Max Simonischek [Interview]

In Trügerische Sicherheit spielt Max Simonischek einen Personenschützer, der die Aufgabe hat, einen Politiker und dessen Familie im Alltag und bei öffentlichen Aufträgen zu beschützen. Dies erledigt er gewissenhaft und mit einem guten Auge für die Situation. Doch je mehr Zeit er mit der Familie verbringt, umso größer werden seine Zweifel, ob er diese Aufgabe wirklich erfüllen sollte – vor allem, als er in eine Lage gerät, die ihn in eine moralische Zwickmühle bringt. Zur Ausstrahlung am 4. April 2022 im ZDF um 20.15 Uhr unterhalten wir uns mit dem Schauspieler über seine Rolle, schwierige moralische Fragen und ein Leben im Hintergrund.

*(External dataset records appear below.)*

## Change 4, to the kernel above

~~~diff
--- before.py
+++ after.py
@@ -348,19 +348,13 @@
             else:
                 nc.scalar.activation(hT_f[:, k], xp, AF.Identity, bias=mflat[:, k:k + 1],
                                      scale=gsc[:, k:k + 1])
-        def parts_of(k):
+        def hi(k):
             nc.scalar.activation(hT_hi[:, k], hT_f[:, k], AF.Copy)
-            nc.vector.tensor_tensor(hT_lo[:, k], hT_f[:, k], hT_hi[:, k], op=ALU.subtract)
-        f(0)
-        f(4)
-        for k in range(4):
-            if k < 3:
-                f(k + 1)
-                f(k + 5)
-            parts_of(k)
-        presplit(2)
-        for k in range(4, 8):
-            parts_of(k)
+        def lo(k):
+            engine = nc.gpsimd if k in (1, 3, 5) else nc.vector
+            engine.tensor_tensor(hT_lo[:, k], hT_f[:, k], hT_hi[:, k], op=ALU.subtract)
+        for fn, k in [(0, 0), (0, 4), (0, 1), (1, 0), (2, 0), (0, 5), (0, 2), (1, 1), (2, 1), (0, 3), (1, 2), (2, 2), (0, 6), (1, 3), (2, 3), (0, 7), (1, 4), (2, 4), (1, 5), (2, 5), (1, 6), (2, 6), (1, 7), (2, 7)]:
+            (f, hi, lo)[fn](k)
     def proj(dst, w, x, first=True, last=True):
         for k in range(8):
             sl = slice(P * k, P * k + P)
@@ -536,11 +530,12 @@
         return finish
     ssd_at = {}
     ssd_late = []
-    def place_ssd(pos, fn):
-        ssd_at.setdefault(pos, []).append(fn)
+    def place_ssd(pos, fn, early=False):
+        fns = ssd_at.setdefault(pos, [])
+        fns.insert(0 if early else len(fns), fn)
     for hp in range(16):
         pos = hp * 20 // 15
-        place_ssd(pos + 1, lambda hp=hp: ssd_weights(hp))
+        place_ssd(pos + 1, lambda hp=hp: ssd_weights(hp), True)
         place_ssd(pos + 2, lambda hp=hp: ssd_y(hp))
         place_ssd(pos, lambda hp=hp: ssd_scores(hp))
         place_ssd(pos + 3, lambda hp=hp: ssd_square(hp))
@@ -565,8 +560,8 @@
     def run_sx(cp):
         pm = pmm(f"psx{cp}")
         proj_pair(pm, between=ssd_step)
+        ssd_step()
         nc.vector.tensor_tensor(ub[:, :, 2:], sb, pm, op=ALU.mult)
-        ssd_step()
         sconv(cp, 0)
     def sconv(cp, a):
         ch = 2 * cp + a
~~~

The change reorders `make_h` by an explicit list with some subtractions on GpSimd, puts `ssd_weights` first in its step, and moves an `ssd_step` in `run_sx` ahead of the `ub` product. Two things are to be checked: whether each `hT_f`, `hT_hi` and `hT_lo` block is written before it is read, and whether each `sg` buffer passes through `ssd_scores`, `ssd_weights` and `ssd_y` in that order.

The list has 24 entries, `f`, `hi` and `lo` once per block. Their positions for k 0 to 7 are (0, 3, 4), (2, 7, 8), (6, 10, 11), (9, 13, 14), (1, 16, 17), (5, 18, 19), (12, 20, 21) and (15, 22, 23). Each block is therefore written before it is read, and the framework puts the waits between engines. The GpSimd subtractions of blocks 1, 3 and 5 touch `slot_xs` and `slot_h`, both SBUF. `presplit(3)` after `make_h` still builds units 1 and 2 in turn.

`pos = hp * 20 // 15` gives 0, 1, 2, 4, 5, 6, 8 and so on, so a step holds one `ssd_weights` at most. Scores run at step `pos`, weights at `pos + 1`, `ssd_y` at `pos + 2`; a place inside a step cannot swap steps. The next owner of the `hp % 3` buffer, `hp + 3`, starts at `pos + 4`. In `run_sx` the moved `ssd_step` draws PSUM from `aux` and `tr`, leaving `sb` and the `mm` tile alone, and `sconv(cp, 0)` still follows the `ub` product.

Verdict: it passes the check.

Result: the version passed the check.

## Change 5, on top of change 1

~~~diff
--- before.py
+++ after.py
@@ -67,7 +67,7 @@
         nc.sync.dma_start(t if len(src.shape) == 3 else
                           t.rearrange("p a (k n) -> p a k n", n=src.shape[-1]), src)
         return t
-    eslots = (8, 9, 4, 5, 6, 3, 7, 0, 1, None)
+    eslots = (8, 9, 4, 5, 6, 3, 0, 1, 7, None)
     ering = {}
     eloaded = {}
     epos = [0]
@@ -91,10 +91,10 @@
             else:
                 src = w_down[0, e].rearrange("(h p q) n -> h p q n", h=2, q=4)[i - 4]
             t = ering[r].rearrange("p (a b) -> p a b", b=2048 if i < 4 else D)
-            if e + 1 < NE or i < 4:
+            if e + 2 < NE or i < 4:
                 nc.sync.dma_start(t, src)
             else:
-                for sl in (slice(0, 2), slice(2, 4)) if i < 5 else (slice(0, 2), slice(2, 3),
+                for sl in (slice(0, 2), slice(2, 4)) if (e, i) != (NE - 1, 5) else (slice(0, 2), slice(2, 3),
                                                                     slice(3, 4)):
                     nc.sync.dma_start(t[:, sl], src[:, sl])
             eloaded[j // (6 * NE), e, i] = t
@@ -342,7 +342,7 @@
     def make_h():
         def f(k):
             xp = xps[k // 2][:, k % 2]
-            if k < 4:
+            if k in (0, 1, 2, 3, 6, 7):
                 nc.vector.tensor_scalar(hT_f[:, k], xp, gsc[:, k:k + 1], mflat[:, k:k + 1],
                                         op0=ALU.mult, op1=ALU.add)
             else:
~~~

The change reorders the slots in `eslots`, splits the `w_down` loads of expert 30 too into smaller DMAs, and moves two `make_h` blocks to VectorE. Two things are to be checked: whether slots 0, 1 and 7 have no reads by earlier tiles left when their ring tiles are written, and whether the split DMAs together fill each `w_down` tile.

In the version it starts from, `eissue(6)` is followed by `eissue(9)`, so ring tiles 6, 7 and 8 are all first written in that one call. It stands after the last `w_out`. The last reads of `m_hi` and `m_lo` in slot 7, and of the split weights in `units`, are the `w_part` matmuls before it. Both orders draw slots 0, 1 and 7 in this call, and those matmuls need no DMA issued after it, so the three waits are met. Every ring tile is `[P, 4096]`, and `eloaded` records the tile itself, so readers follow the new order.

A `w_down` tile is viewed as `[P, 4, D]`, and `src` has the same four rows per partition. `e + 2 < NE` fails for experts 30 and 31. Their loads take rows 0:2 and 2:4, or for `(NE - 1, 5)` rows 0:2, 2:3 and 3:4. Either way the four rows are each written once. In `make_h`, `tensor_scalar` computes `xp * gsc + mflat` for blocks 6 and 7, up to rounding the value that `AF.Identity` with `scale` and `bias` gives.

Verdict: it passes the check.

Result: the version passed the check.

Was hat Sie an Trügerische Sicherheit gereizt, dass Sie bei dem Film mitspielen wollten?

Ich fand es spannend, mal einen Protagonisten in den Mittelpunkt zu stellen, der aufgrund seines Jobs nicht sehr viel spricht. Ein Personenschützer zeichnet sich ja bekanntlich dadurch aus, dass er immer im Hintergrund agiert. Er macht dann einen guten Job, wenn man ihn nicht bemerkt. Das ist für einen Schauspieler natürlich schon irgendwo ein Paradoxon. Aber ich finde, dass in deutschen Filmen allgemein zu viele Dialoge stattfinden. Da wird einfach zu viel gequatscht. Ich habe als Schauspieler den Anspruch, dass es neben der Sprache auch andere Formen des Ausdrucks gibt: dein Körper, deine Präsenz, die Haltung. Da fand ich es reizvoll, in einem Film mitzuspielen, der das mal anders macht. Ich fand den Film aber auch inhaltlich reizvoll, weil er ganz aktuelle Themen anspricht wie Machtmissbrauch. Und zu dieser Diskussion beizutragen, gehört für mich zu den Aufgaben des öffentlich-rechtlichen Fernsehens.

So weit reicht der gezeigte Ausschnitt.